Good afternoon, WhiteSwan! Welcome to PF!
Sorry, no.

It's like rolling a six …

no matter how many times you try, the chance next time is still one in six.

3. Jun 21, 2011

### WhiteSwan

Thank you for your response.

I'm understand chances each year are 1/5. However from a year zero perspective are the odds not increasing? With cumulative advantage I have more chance in gaining promotion over 5 years than 1 year alone. Like rolling a six, but with six attempts instead of one. Granted each individual throw is 1/6 but as a whole the odds of throwing a six are substantially better if I have six attempts. As soon as I throw the six game over and I stop trying, whether on first attempt or the last.

4. Jun 21, 2011

### tiny-tim

Hi WhiteSwan!
Yes, obviously.

The usual way to do it is P(promotion in the first n years) = 1 - P(no promotion in each of the first n years).

5. Jun 21, 2011

### cepheid

Staff Emeritus
Another way to do it without "phrasing it negatively", as you put it, is to consider all possible outcomes in which you get a promotion sometime in the first n years. (Let's consider n = 5). The outcomes can be labelled, Y1, Y2, Y3, Y4, and Y5, where Y1 = get a promotion in year 1, Y2 = get a promotion in year 2 etc. So what we're really looking to figure out is:

P(Y1 OR Y2 OR Y3 OR Y4 OR Y5) = ?

Now, let us further assume that the events are mutually exclusive i.e. you'll only get one promotion, so if you get a promotion in year n, the conditional probability that you'll get a promotion in any subsequent year is 0. For mutually exclusive events, the probability of one or another happening is just equal to the sum of the probabilities of the individual events. So the expression above becomes:

P(Y1) + P(Y2) + P(Y3) + P(Y4) + P(Y5) = ?

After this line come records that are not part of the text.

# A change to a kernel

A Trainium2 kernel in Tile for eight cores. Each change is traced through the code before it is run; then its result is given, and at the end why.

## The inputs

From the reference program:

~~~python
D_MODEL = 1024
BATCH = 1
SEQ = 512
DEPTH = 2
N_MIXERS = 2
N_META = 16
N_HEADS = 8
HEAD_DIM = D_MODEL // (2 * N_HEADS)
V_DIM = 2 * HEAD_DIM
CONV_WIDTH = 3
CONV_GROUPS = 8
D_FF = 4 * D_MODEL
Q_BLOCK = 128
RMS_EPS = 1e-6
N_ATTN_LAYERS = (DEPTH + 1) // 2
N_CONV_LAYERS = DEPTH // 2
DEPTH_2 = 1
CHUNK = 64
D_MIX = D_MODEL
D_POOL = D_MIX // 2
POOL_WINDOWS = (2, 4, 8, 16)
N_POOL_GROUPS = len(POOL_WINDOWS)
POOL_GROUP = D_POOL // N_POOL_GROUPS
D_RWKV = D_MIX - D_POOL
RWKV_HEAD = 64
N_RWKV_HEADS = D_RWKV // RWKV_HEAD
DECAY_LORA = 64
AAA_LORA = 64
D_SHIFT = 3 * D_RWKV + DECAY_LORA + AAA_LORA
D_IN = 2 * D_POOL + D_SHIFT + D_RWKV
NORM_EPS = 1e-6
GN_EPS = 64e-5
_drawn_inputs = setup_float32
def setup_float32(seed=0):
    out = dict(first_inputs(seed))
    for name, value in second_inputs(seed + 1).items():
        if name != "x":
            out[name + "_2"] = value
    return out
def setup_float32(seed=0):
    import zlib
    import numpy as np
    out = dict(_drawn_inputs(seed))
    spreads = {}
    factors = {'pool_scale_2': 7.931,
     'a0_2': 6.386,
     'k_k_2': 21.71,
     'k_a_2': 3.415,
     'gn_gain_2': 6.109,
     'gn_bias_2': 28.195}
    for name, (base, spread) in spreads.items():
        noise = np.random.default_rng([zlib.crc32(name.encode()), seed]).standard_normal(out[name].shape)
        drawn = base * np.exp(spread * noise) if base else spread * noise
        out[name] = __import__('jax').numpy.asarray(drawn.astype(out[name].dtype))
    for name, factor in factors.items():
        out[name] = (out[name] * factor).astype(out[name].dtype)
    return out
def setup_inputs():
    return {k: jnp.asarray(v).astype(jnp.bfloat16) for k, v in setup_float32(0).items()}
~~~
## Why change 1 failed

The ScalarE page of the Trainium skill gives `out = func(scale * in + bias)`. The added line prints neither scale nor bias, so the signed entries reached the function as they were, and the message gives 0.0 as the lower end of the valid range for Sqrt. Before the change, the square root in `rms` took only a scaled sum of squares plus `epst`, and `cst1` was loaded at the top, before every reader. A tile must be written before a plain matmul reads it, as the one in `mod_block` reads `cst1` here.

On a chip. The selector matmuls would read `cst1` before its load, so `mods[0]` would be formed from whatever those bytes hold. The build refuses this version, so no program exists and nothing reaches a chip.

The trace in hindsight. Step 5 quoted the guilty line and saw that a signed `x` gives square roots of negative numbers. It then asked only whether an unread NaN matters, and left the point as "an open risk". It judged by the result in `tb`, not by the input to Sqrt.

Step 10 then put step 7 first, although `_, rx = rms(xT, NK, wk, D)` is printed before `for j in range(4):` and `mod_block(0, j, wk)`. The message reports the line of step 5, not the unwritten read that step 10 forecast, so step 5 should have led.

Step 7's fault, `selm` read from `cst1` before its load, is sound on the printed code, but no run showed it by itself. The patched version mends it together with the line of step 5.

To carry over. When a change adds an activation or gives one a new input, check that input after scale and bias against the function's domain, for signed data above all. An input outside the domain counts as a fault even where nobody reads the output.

Now here's where it gets tricky. I've said that these events are mutually exclusive. That means that they cannot be independent. If one occurs, none of the others can occur, which means that the outcome of one very much affects the outcome of the others (they are not independent). However, if you don't get a promotion in year i, the probability of getting it in year i+1 is just yet again another 20-80 chance (regardless of what happened in the previous year). So, so long as you keep not getting promotions, the system behaves as though each year is an independent trial (just like each roll of the dice). This information is useful because:

P(Y1) = 1/5

P(Y2) = P((not Y1) AND Y2)

P(Y3) = P((not Y1) AND (not Y2) AND Y3)

P(Y4) = P((not Y1) AND (not Y2) AND (not Y3) and Y4)

P(Y5) = P((not Y1) AND (not Y2) AND (not Y3) and (not Y4) AND Y5)

For independent events, the probability of all of them happening is just the product of the individual probabilities, as you already know. That means we can write:

P((not Y1) AND Y2) = P(not Y1)*P(Y2) = (4/5)*(1/5).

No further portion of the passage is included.